The Soviet Union’s extraterritorial footprint was most extraordinarily planted in that exotic place of higher learning called Cambridge University in the 1930s as war loomed large in Europe. It led to the foundation of a destructive and traitorous spy ring at the heart of the British establishment which contributed in a little way to Britain’s decline in world affairs and the rise of the United States. Ironically, the chief Cambridge spies who were later exposed, Kim Philby, Guy Burgess, Donald Maclean and Anthony Blunt (there was a Fifth Man whose identity was never clear), were likely actuated to work for the Soviet Union seized by pessimism about Britain’s impending decline with the loss of the colonies. Their hatred for the United States for taking Britain’s place was also consequently fanatical and all-embracing. John le Carre was an intelligence officer when the Cambridge spies were exposed and used the material in such of his espionage novels as the far-reaching Tinker, Tailor, Soldier, Spy.

Le Carre tried to explain the motivations of the traitors to betray Britain to the Soviet Union in both his written works and in their picturization into movies and two highly acclaimed television miniseries. The explanations are brilliant and convincing and match the confessions and boasts of the spies themselves. To put it simply, the spies were trained to Empire. When the prospect of their talents becoming confined to a tiny second- or third-rate island with little or no influence on world affairs became unbearable, they sold their souls to a rising Great Power, the Soviet Union. They believed the romance and hard-sell about the Soviet Union. They believed they could control the world joining it. They didn’t find agreeable options open to them in the United States, a capitalist democracy which they hated anyway. They were colonialists. They were happy to become all-powerful commissars. Of course their dreams died soon after as dreams are apt to do.

The link between the Cambridge spies and the Islamic State is provided by the nostalgia for empire. Arguably Islam’s greatest expansion in empire mode was represented by the spread and reach of the Ottoman Empire, which reached its apogee with the capture of Constantinople in 1453 at a critical phase when Medieval History was becoming Modern. Like all empires, the Ottoman Empire too declined and became reduced to a single nation marked by present-day Turkey. The victors of World War I took revenge on Turkey for aligning with Germany and the Austro-Hungarian Empire. The Ottoman Caliphate was abolished. As Indian readers would be aware, its impact was felt here with the Khilafat Movement which M. K. Gandhi supported and then-secular M. A. Jinnah opposed. Turkey’s post-war statesman, Kemal Ataturk, was more than happy to secularize and modernize Turkey.

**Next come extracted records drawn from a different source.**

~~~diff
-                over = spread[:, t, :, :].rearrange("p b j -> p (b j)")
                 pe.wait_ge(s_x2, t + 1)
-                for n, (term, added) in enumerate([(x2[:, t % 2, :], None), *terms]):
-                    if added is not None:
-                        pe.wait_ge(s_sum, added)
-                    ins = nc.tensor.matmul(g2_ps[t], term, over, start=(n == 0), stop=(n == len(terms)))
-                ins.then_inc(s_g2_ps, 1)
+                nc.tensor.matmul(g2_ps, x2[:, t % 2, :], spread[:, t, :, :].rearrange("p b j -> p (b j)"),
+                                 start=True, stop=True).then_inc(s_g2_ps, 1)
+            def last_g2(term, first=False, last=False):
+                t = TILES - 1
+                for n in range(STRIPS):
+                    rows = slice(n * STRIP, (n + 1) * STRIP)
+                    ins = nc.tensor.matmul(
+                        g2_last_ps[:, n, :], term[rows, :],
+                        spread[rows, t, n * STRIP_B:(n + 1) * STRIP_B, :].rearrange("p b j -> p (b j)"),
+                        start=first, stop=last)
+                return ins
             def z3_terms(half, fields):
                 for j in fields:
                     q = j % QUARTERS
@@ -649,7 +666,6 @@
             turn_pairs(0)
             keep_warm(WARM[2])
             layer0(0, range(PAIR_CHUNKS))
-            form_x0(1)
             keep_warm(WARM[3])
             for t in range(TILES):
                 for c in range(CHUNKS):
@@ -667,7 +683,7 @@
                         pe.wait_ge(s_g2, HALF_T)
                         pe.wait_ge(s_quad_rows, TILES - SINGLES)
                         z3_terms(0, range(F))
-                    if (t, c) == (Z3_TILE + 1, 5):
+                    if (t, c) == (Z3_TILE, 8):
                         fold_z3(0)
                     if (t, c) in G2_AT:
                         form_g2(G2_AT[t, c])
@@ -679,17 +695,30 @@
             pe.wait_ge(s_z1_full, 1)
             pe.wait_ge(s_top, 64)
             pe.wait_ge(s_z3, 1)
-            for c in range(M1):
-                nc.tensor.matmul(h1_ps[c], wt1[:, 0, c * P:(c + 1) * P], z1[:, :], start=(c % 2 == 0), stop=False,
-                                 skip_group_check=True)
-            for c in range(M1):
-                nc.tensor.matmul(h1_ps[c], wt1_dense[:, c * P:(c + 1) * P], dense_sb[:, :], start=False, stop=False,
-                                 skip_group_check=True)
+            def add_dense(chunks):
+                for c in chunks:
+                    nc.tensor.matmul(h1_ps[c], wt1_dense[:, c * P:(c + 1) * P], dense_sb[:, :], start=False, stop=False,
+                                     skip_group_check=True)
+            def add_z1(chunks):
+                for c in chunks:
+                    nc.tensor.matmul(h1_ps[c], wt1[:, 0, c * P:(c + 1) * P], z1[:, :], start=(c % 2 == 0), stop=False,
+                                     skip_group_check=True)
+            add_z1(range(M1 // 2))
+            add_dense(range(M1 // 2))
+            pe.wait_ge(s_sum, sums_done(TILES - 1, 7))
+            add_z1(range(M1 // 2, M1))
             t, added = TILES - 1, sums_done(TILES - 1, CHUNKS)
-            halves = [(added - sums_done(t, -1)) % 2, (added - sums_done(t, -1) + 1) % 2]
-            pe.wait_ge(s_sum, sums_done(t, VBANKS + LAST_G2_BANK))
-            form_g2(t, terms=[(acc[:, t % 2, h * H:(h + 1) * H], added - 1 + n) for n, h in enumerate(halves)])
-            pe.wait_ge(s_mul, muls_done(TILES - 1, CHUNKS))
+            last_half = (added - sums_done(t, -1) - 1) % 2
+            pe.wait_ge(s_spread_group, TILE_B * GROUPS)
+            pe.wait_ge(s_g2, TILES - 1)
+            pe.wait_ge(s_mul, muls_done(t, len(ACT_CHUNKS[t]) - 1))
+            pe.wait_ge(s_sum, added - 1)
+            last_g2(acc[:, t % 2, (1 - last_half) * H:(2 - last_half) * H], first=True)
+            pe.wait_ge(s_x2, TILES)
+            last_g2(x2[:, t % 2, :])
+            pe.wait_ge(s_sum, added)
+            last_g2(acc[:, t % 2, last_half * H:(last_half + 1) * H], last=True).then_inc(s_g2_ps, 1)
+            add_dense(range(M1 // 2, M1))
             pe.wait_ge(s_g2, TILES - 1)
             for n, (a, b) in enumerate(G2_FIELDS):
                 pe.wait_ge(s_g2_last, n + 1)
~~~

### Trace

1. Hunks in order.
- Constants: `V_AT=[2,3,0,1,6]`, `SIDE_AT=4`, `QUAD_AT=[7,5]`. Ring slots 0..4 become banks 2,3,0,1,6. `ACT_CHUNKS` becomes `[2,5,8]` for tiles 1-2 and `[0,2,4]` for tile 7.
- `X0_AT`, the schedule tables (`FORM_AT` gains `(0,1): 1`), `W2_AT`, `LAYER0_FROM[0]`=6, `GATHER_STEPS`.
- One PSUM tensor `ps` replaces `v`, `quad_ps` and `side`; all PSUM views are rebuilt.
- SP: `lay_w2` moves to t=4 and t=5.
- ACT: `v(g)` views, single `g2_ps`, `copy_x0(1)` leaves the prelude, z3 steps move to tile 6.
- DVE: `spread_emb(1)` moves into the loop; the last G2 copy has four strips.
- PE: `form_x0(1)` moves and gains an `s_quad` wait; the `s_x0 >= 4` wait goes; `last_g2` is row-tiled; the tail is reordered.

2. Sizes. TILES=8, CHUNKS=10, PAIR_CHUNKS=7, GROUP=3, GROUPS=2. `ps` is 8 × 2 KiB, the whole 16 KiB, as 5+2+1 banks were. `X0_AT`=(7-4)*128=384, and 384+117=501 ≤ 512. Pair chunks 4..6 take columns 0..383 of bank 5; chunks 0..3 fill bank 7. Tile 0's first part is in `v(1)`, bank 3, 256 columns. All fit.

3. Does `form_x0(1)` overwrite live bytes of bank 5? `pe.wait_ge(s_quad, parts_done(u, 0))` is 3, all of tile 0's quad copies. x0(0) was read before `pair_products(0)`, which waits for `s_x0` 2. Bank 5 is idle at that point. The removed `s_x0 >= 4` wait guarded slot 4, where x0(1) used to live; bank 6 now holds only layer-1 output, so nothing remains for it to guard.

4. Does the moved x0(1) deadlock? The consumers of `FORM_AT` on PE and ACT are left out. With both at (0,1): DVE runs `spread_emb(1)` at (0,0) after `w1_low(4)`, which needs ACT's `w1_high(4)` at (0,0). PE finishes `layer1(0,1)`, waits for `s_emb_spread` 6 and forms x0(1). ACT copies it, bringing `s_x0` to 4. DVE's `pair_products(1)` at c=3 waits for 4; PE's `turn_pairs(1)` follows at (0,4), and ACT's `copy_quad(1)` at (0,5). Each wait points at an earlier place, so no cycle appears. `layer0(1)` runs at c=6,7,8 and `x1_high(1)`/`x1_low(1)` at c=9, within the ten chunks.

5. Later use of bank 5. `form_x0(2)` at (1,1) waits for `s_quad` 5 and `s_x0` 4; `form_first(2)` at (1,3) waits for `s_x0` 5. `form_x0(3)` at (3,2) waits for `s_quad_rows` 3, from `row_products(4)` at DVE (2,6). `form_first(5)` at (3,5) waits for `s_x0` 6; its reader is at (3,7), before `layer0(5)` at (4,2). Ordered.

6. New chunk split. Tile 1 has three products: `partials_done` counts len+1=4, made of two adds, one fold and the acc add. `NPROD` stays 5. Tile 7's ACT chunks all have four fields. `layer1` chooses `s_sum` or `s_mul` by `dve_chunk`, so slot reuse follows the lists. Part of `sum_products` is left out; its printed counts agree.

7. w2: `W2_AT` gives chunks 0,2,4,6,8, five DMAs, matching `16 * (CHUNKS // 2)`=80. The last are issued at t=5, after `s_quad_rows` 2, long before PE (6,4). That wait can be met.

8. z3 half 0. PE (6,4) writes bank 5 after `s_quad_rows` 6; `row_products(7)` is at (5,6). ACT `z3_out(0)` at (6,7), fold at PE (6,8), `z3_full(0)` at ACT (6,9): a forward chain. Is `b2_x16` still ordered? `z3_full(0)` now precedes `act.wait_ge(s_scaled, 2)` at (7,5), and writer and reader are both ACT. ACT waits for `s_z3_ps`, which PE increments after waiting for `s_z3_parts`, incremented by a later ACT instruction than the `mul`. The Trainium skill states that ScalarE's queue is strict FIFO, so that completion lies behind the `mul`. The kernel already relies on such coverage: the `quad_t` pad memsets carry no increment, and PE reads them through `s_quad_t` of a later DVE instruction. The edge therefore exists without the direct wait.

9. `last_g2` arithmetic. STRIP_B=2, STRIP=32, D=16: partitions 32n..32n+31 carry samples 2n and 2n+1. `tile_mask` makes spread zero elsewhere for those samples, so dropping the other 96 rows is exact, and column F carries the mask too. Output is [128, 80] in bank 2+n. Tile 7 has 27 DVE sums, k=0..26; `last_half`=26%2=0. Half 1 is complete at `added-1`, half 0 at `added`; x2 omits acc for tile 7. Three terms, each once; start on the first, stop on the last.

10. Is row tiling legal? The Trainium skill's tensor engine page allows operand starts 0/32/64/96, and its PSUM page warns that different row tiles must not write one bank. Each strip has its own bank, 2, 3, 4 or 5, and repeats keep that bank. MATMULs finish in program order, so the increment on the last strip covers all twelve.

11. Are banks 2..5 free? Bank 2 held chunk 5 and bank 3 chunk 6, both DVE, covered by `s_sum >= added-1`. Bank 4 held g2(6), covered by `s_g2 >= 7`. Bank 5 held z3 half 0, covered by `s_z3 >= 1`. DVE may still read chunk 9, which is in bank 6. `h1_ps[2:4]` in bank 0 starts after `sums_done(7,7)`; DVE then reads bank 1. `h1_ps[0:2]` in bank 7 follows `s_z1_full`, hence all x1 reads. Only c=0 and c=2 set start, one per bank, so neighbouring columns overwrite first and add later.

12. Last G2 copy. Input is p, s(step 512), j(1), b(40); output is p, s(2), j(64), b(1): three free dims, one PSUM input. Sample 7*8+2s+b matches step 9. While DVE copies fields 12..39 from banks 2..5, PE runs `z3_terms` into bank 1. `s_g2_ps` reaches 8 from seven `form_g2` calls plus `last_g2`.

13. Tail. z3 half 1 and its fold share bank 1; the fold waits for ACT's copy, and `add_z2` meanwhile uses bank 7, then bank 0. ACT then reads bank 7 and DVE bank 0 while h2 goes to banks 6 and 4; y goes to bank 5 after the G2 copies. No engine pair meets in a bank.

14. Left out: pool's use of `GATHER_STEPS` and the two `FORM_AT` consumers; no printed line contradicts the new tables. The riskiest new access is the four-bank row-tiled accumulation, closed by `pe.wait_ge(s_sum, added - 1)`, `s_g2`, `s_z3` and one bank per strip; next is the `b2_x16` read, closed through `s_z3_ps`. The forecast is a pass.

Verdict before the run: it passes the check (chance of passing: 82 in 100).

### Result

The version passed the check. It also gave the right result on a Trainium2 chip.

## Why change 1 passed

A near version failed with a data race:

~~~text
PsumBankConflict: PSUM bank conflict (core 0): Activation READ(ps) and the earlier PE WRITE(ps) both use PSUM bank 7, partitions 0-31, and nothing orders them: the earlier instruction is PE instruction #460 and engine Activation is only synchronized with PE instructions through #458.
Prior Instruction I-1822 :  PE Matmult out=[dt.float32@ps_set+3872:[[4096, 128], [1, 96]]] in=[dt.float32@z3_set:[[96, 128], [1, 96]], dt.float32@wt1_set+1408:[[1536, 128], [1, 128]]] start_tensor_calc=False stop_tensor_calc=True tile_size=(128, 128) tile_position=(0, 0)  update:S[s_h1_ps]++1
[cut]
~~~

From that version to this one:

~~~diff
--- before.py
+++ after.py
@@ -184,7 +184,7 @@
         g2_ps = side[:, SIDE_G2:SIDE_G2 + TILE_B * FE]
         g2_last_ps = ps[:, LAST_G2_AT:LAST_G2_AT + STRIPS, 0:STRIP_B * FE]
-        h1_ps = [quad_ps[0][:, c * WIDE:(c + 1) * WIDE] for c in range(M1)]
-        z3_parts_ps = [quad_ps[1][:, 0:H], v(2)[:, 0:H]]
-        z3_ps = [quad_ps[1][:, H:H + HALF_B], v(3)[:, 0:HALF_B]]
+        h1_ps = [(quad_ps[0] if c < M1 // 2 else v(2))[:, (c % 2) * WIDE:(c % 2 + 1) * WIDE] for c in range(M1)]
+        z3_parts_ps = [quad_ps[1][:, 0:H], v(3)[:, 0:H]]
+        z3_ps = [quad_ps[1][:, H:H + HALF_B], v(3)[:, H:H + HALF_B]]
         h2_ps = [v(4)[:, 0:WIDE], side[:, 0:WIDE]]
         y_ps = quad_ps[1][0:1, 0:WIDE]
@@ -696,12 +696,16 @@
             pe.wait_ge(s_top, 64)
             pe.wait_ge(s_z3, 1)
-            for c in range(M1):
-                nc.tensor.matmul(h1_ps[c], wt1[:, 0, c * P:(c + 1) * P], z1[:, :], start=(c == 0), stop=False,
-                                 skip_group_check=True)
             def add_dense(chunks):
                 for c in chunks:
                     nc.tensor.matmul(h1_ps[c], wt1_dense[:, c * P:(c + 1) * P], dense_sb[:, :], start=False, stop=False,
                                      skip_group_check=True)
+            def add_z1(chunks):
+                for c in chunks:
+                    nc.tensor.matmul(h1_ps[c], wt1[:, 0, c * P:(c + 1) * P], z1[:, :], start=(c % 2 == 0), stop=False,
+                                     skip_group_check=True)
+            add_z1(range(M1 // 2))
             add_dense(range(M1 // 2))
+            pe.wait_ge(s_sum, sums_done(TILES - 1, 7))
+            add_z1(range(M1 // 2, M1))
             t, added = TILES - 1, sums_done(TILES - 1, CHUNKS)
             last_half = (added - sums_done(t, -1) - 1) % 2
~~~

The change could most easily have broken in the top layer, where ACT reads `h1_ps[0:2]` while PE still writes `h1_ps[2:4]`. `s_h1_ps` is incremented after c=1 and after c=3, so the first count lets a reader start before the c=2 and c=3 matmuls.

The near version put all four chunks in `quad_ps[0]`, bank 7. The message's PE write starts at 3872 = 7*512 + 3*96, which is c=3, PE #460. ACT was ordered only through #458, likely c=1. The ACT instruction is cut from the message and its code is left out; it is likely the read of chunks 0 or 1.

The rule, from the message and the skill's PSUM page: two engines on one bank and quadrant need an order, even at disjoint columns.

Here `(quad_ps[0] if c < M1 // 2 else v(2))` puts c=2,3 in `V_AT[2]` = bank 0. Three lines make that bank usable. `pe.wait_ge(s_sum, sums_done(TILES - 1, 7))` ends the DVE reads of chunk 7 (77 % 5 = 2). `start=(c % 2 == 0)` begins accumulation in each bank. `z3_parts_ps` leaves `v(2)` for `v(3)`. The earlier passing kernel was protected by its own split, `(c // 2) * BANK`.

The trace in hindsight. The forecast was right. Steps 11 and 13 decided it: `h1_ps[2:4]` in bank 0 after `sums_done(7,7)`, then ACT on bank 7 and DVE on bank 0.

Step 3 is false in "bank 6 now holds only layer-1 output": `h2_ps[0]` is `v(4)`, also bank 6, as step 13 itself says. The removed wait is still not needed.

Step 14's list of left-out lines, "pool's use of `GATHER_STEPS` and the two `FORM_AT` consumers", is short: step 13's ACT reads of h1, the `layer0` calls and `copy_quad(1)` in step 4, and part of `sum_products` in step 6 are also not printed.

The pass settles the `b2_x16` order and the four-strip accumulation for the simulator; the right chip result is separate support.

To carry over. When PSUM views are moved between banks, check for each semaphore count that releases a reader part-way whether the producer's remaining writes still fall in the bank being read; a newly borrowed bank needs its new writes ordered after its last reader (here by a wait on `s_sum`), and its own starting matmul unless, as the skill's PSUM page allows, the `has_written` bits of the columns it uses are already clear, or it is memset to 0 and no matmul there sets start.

When the Islamic State declared itself a post-Ottoman caliphate in the overrun territories of Syria and Iraq, it was trying to link the community it claimed to represent to a medieval past of greatness. This was the Al-Qaeda objective in Afghanistan and Pakistan as well. But the project sputtered and collapsed with Osama Bin Laden’s assassination. To the Al-Qaeda, the caliphate was an end-objective. The Islamic State commenced with it. As it grew and struggled and fought a losing battle against the nemesis of Western powers and Russia, it gave the bright and the young of its community the same complexes as the Cambridge spies suffered seeing the British Empire in decline and leaving them without a future. By dangling the carrot of a caliphate and empire, the Islamic State gained extra-territorial control over the hearts and minds of the Islamic ruling classes. The militants who carried out the weekend massacre in Dacca came from the ruling class; they were children of the establishment: not unlike Kim Philby & Co. They probably felt cramped and diminished in their basket case nation and became drawn to the bloody glory of empire. This story may be replicating in other Islamic states. It was the Soviet Union in the 1930s. It is the second caliphate today.

Naturally, no two situations are entirely alike. Also, the Soviet Union was atheistic; the Islamic State is exaggeratedly the opposite. You could have other examples besides the Soviet Union, including Nazi Germany. But the Third Reich never had the supranational reach of the Soviet Union. And while the Second World War could be called just without excusing the mass bloodshed, the Holocaust and the atomic bombings of Hiroshima and Nagasaki, it is harder to justify the Cold War in black and white terms. Anyhow, it ended with the containment of Soviet Russia, and no one need shed a tear about it. Probably containment is the strategy to follow to end Islamism and the fatal quest for a false empire. Containment as a worldwide effort and strategy without ifs and buts may prove as successful against Islamism as an earlier variant brought low the Soviet Union.